Performance Enhancement of Environmental Friendly Ge‐Based Perovskite Solar Cell with Zn3P2 and SnS2 as Charge Transport Layer Materials

Abstract

Perovskite solar cell (PSC) may become the foundation of the photovoltaic industry in the future as it possesses unique photovoltaic properties that are not found in other solar cells. The primary impediment to the commercialization of lead‐based PSC devices is their toxicity and stability.

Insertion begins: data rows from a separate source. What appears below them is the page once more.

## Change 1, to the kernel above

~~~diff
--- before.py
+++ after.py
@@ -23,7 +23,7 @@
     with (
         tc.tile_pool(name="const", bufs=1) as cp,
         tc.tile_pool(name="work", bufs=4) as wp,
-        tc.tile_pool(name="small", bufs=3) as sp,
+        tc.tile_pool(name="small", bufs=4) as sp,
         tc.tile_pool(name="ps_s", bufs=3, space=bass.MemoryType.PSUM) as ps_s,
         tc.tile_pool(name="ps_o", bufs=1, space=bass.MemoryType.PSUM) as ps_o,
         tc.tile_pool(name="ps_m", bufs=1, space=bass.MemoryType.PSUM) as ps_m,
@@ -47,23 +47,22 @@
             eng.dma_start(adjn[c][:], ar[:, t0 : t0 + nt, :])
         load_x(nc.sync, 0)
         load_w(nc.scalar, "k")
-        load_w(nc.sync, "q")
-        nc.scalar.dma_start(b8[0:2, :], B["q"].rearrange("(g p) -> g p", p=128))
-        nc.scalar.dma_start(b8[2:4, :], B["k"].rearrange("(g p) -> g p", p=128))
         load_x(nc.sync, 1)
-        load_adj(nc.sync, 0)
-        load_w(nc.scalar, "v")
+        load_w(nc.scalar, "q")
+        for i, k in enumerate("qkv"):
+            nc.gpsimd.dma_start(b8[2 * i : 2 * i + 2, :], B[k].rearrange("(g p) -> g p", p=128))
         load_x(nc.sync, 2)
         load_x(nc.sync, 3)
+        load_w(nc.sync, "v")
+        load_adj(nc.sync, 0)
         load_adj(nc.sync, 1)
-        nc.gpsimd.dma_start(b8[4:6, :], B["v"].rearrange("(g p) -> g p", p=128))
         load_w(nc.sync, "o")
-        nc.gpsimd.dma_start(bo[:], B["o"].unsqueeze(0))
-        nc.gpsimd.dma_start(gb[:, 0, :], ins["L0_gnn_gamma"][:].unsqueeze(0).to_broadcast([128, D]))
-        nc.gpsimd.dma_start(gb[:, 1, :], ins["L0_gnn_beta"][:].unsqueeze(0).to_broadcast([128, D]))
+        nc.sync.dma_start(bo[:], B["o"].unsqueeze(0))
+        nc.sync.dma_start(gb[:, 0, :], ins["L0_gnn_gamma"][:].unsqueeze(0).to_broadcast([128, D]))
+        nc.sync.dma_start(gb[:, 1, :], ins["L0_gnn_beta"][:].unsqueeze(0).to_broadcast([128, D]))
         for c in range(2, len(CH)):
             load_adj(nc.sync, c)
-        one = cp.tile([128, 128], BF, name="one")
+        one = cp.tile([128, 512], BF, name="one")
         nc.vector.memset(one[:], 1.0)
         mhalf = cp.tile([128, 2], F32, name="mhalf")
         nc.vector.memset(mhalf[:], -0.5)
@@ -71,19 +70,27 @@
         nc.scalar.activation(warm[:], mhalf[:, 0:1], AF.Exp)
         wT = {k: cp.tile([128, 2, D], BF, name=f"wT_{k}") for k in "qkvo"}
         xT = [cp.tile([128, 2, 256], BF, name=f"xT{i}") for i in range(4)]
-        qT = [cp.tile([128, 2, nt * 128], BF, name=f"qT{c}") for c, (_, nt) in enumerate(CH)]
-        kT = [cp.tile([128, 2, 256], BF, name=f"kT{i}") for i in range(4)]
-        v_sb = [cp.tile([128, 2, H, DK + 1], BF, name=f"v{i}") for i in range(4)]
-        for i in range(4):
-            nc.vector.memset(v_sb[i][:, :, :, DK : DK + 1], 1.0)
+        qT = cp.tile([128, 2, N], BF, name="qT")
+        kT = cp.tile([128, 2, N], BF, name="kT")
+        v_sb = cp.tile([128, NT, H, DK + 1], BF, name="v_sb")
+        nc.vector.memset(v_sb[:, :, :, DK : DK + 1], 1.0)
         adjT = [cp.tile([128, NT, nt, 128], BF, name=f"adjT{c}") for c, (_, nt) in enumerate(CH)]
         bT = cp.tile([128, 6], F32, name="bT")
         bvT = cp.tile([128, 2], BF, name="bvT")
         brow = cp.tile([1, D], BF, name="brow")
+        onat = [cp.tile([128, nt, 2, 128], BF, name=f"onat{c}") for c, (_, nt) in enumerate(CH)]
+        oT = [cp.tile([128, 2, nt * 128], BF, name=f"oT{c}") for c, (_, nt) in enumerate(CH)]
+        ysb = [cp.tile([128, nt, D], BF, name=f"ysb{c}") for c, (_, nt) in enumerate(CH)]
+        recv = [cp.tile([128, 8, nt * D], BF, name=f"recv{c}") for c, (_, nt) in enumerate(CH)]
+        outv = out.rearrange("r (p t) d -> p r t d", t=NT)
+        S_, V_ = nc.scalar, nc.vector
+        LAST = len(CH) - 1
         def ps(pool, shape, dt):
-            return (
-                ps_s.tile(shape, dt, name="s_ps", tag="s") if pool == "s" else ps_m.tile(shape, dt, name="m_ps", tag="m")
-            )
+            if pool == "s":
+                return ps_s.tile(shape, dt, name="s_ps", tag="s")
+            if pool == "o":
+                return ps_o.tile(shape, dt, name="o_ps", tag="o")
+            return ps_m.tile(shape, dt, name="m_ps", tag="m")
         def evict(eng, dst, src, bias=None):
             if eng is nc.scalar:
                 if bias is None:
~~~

In this scenario, the photovoltaic parameters of a nonpolluting methyl ammonium germanium halide (CH3NH3GeI3) PSC device are investigated using numerical modelling. Herein, different hole transport layer materials (HTPLMs) and electron transport layer materials (ETPLMs) are compared for the structure of germanium perovskite photovoltaic cells, and a suitable novel design FTO/SnS2/CH3NH3GeI3/Zn3P2/Au is chosen. Evaluating factors like thickness, defect density of the CH3NH3GeI3, Zn3P2, and Zn3P2 layer, interface defect density of HTPLM/perovskite and ETPLM/perovskite, and the consequence of series and shunt resistance are all evaluated, and the optimal value is calculated. The results show that perovskite photovoltaic cells based on the Germanium structure have a power conversion efficiency (PCE) of 25.98%, open‐circuit voltage = 1.26 V, current density = 23.781 mA cm−2, and a fill factor of 86.70%. Furthermore, the temperature study analysis shows that the device's PCE decreases to 23.72% at 390 K.